The shift toward service editorial may have broader implications. Goff and Pettit founded Out with a political agenda, one carried over from Outweek and the crucible of the AIDS crisis: to treat gay men and women as a single audience with a common cause. Lesbians and gay men may not always buy the same things, but they do have shared civil rights interests. ''You can't write about culture and not write about lesbians,'' says writer David France. ''Lesbians are the ones coming out left and right.''

For the business side, combining gay men and lesbians into a single sales pitch has never been easy. Out's readership is 70 per cent male, and the women tend to get overlooked. ''It's the disposable-income thing,'' says one advertising executive. ''Women earn less money, hence two women represent a surprisingly disadvantaged group. The playing field is way uphill.'' (As proof of that, one need only look at the two largest lesbian glossies, Curve and Girlfriends, which have almost no national ads.)

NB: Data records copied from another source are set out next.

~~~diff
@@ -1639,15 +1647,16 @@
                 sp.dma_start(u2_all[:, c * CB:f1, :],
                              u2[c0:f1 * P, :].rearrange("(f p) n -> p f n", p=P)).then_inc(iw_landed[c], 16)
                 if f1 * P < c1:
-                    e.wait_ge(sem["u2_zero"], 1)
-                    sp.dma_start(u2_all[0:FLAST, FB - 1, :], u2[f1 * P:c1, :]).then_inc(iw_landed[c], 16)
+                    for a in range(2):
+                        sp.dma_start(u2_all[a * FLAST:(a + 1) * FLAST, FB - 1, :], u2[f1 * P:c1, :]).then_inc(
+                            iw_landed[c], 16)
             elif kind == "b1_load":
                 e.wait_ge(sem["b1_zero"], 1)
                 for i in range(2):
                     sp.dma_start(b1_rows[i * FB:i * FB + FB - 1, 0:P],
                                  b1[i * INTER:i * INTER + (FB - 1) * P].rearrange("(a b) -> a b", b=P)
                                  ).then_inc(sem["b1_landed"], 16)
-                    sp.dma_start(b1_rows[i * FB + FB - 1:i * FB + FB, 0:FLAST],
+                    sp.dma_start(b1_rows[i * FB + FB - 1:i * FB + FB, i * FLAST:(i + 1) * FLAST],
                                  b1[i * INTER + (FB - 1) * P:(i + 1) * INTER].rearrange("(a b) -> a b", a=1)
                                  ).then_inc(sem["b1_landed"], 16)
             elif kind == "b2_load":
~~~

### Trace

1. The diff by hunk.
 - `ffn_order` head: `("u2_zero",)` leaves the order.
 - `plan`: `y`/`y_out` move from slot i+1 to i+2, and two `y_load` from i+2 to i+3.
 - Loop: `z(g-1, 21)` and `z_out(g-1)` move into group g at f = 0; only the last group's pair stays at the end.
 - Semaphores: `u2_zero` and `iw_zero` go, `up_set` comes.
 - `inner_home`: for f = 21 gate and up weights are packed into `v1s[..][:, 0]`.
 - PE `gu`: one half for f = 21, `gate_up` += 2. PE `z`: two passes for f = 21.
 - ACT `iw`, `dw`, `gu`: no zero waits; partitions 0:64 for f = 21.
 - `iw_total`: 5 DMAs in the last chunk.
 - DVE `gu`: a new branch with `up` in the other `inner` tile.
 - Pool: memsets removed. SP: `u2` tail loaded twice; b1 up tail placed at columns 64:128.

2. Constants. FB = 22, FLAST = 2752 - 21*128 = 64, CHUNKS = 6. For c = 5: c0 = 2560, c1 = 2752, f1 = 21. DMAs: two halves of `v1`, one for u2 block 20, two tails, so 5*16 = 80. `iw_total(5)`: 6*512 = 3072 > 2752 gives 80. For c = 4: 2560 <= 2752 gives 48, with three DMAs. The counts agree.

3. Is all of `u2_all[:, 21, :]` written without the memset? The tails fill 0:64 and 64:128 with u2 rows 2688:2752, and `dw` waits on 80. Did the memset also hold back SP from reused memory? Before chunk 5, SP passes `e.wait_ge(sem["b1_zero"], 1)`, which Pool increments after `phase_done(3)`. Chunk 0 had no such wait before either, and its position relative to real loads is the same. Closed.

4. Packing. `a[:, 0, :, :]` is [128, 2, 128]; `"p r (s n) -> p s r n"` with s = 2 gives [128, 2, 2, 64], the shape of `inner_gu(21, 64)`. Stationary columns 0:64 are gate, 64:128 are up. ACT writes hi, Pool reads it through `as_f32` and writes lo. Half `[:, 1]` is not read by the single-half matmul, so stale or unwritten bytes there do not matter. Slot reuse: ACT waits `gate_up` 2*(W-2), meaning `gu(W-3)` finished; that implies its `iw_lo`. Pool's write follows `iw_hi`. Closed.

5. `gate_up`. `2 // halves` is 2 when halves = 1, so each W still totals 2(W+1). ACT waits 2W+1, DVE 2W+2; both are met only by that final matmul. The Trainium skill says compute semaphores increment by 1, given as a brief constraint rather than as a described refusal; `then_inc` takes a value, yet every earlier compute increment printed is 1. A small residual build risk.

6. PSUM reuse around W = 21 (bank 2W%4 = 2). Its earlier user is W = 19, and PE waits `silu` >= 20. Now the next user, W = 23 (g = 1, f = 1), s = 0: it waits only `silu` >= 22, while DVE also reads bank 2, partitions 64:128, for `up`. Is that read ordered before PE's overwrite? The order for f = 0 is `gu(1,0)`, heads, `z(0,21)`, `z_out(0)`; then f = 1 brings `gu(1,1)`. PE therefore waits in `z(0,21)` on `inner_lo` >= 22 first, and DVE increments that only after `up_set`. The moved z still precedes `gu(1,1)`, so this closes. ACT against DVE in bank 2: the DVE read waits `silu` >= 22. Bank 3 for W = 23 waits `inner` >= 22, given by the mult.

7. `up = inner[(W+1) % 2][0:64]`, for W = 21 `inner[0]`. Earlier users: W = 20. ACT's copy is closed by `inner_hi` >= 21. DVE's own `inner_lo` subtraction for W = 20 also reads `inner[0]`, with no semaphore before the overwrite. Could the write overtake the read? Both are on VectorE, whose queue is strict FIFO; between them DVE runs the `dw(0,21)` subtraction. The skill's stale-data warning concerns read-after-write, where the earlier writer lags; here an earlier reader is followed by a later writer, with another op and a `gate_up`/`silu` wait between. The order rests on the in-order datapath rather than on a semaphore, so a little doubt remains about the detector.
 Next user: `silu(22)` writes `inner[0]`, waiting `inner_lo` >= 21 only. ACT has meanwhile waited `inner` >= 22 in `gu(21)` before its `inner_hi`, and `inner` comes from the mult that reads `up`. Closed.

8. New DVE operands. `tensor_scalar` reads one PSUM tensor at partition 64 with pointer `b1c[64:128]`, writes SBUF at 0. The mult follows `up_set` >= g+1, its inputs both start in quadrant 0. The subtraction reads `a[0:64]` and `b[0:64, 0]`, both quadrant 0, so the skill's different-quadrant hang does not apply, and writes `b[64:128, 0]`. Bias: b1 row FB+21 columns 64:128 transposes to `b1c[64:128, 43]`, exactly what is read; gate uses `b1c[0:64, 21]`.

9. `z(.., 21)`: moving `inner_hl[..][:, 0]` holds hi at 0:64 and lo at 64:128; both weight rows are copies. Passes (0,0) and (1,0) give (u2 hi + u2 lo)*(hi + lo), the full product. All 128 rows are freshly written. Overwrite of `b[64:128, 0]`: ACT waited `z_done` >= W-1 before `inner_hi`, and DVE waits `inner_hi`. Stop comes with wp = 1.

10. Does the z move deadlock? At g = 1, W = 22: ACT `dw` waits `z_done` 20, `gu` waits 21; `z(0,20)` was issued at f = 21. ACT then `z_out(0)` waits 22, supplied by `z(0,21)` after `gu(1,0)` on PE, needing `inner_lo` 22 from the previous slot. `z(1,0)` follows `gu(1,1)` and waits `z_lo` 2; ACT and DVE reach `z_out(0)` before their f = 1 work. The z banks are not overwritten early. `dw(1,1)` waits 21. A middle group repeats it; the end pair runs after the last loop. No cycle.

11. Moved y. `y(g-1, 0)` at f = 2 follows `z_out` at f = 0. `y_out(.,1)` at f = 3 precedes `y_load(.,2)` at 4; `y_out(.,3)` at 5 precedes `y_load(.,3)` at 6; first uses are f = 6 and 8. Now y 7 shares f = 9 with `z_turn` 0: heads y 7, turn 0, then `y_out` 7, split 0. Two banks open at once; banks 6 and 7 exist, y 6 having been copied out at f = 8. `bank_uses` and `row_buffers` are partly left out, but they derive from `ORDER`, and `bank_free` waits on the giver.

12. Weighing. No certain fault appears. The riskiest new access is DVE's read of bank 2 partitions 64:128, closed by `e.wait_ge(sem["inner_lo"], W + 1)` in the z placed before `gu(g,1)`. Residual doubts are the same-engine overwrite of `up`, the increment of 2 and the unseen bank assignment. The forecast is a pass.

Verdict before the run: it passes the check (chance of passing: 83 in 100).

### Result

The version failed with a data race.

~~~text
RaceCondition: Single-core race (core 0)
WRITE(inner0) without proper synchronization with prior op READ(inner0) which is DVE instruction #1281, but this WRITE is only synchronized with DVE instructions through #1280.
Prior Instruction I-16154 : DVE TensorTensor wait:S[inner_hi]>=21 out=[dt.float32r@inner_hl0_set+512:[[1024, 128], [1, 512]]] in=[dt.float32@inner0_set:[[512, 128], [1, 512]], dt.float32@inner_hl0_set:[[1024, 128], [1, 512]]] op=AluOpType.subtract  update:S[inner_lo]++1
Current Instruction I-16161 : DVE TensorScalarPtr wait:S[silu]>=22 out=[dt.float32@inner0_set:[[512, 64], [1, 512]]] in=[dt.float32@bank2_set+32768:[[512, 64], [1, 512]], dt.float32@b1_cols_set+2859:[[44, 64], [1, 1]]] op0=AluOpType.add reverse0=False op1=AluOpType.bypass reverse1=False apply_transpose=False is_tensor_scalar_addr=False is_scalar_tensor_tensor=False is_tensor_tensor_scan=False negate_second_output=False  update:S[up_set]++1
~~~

Pettit argues that when it comes to Out readers, at least, ''the women tend to be competitive,'' with $68,100 a year in household income, as compared with $81,400 for the men. ''Sarah's contention was we should have had more advertising aimed at women,'' says Scott. But he argues that anyone targeting lesbians in Out wastes 70 cents of each advertising dollar-- and he points out that the percentage of women readers didn't grow when Pettit took over from Goff. There's a catch-22: advertisers don't focus on lesbians because they're a minority, and lesbians tend to glance at Out's pec-heavy ads and decide the magazine isn't really for them.

For Out's business people, who tend to be men, linking gay men and lesbians in one consumer pool has sometimes seemed like a decision motivated by political ideals, regardless of financial consequences--and Out, after all, has a bottom line and an investor who will eventually seek a return. As a result, Scott concedes, the female factor is under constant discussion. Should Out spin off the lesbian content into its own magazine? Should it eliminate lesbian editorial content entirely and market Out as a GQ or Details openly aimed at gay men?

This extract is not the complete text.